Negative Log Likelihood (NLL) is a statistical measure used to evaluate the performance of a probabilistic model. It quantifies how well a given model predicts a set of beobachtete Daten points. In essence, NLL assesses the model’s ability to assign high probabilities to the actual outcomes in a dataset.
Mathematisch ist die Log-Wahrscheinlichkeit der Logarithmus der Likelihood-Funktion, which describes the probability of the observed data given a set of parameters. The likelihood function measures how likely the observed data is under different parameter values. By taking the logarithm, we transform products into sums, making calculations more manageable and numerically stable. The NLL is defined as the negative of this log likelihood. This transformation is useful because Optimierungsalgorithmen often seek to minimize a Verlustfunktion; thus, minimizing NLL corresponds to maximizing the likelihood of the observed data under the model.

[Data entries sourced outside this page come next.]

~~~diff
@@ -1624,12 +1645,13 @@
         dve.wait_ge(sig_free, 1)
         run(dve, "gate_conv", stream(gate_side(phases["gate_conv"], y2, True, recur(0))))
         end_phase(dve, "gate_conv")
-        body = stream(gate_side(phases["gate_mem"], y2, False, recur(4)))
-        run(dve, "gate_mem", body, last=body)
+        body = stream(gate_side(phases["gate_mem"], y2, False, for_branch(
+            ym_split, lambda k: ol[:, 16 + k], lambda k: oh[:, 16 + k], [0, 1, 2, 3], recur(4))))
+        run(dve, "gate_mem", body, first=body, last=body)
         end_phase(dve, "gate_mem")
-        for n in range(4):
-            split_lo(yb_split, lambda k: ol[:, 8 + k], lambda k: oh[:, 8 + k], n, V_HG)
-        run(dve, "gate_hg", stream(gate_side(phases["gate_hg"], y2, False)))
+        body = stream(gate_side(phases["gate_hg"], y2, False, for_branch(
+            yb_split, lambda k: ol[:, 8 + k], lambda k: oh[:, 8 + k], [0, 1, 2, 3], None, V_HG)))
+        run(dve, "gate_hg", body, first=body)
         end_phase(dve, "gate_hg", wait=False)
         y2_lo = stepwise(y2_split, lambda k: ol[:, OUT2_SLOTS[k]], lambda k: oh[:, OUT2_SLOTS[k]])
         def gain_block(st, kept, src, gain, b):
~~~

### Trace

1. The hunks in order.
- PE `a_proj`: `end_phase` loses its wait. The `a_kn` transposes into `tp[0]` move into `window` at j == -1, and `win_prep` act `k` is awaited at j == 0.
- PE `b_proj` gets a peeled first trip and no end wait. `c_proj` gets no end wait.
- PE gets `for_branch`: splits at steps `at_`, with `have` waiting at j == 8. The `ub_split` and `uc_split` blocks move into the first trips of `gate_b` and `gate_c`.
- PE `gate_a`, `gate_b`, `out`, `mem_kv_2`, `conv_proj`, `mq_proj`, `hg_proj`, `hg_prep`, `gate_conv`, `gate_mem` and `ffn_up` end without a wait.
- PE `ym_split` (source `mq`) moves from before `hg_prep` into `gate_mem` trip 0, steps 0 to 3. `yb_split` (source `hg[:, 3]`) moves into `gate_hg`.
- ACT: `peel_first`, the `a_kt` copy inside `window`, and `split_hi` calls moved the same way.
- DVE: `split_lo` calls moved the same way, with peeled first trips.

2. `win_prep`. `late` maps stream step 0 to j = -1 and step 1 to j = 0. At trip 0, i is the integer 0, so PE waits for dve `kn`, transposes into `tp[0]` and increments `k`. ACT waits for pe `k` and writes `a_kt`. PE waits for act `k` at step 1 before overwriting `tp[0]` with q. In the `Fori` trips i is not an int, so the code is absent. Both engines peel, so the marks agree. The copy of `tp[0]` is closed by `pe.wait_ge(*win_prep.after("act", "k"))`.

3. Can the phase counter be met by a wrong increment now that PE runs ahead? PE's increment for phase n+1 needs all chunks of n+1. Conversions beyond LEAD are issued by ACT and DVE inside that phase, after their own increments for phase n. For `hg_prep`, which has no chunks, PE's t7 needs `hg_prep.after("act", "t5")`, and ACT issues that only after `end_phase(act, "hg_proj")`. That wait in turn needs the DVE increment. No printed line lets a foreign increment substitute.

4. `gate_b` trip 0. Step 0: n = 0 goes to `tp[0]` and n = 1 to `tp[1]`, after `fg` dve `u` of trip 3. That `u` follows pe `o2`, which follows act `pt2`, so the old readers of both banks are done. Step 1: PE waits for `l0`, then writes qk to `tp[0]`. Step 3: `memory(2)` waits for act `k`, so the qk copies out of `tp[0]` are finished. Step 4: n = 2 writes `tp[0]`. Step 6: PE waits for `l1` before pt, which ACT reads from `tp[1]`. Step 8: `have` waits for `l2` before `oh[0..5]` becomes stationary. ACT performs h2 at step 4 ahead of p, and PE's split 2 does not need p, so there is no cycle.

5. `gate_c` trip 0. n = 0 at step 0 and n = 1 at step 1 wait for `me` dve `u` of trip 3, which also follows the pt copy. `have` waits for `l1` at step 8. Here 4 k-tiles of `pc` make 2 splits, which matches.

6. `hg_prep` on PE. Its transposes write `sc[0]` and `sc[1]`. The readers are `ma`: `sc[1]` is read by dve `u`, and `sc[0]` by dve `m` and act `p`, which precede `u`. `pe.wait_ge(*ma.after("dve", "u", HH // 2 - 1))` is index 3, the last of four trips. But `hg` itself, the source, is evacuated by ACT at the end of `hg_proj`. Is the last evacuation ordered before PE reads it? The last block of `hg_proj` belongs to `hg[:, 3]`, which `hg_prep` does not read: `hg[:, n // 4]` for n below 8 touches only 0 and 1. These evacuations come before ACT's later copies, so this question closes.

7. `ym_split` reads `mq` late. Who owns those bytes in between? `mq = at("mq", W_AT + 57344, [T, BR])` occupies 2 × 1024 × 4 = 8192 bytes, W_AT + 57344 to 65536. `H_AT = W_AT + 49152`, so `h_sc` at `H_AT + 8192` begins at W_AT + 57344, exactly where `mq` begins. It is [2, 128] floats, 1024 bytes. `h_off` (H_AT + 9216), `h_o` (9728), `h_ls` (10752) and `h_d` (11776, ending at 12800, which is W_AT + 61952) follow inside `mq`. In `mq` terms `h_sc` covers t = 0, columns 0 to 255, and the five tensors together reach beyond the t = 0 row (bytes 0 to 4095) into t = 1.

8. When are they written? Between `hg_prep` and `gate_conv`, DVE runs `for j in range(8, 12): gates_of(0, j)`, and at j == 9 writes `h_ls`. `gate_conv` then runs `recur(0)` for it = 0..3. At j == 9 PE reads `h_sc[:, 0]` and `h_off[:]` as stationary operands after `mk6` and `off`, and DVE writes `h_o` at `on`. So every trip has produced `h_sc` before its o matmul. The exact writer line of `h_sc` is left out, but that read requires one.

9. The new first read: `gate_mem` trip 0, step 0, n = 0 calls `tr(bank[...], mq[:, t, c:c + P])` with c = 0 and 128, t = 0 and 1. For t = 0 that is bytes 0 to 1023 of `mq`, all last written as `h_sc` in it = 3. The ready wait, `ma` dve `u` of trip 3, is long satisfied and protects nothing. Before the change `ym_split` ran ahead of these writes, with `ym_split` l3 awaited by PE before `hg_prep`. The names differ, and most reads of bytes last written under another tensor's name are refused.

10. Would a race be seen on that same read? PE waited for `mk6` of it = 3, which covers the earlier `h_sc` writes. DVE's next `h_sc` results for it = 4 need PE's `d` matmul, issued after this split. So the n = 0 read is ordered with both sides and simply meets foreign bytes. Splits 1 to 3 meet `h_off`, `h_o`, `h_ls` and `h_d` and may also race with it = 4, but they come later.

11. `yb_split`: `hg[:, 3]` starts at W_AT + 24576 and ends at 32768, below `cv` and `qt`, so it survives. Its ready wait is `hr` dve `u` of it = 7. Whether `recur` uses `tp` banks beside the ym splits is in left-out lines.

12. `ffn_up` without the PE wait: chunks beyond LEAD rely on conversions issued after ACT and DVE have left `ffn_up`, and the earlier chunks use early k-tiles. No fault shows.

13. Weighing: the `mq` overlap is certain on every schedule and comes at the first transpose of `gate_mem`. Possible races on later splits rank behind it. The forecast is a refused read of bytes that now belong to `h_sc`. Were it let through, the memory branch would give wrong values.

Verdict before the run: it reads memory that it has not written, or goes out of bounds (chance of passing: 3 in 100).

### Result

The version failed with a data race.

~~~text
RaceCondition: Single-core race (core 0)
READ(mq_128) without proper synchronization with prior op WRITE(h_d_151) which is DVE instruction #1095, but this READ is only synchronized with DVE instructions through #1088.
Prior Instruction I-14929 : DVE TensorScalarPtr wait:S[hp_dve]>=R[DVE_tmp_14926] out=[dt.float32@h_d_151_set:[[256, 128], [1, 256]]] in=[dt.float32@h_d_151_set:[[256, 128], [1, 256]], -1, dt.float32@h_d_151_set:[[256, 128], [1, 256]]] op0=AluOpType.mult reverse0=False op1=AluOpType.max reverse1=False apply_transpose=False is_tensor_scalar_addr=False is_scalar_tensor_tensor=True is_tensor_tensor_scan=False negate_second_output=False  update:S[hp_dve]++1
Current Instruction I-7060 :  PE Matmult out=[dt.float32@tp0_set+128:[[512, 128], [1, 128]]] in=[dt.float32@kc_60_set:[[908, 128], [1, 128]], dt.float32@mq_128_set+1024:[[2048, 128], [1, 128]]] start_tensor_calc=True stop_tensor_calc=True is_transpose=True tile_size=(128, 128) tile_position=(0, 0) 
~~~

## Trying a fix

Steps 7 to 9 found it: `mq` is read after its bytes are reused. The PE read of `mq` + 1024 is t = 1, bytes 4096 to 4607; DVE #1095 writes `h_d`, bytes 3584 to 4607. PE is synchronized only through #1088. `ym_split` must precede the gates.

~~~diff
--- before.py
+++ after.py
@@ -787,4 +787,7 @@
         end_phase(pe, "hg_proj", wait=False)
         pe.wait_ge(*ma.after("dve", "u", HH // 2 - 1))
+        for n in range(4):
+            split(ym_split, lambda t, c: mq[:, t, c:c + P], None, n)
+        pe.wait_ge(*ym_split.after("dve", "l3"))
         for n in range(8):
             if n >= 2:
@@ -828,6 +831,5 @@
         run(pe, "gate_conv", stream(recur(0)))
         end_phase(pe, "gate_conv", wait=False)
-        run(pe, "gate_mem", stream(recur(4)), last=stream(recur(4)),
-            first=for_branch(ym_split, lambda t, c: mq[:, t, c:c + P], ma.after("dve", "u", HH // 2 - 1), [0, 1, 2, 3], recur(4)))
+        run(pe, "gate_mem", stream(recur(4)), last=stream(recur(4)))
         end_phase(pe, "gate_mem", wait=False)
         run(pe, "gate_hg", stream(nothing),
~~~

NLL is commonly used in various fields, including machine learning, statistics, and künstliche Intelligenz, particularly in tasks involving classification and regression. For example, in binary classification problems, NLL can be employed to evaluate how well a logistic regression model predicts the probability of class membership. Lower values of NLL indicate better model performance, as they signify that the model is assigning higher probabilities to the correct outcomes.
However, while NLL is a powerful tool, it is essential to be cautious of overfitting, where a model performs well on training data but poorly on unseen data. Techniques such as regularization kann zusammen mit NLL eingesetzt werden, um dieses Risiko zu verringern.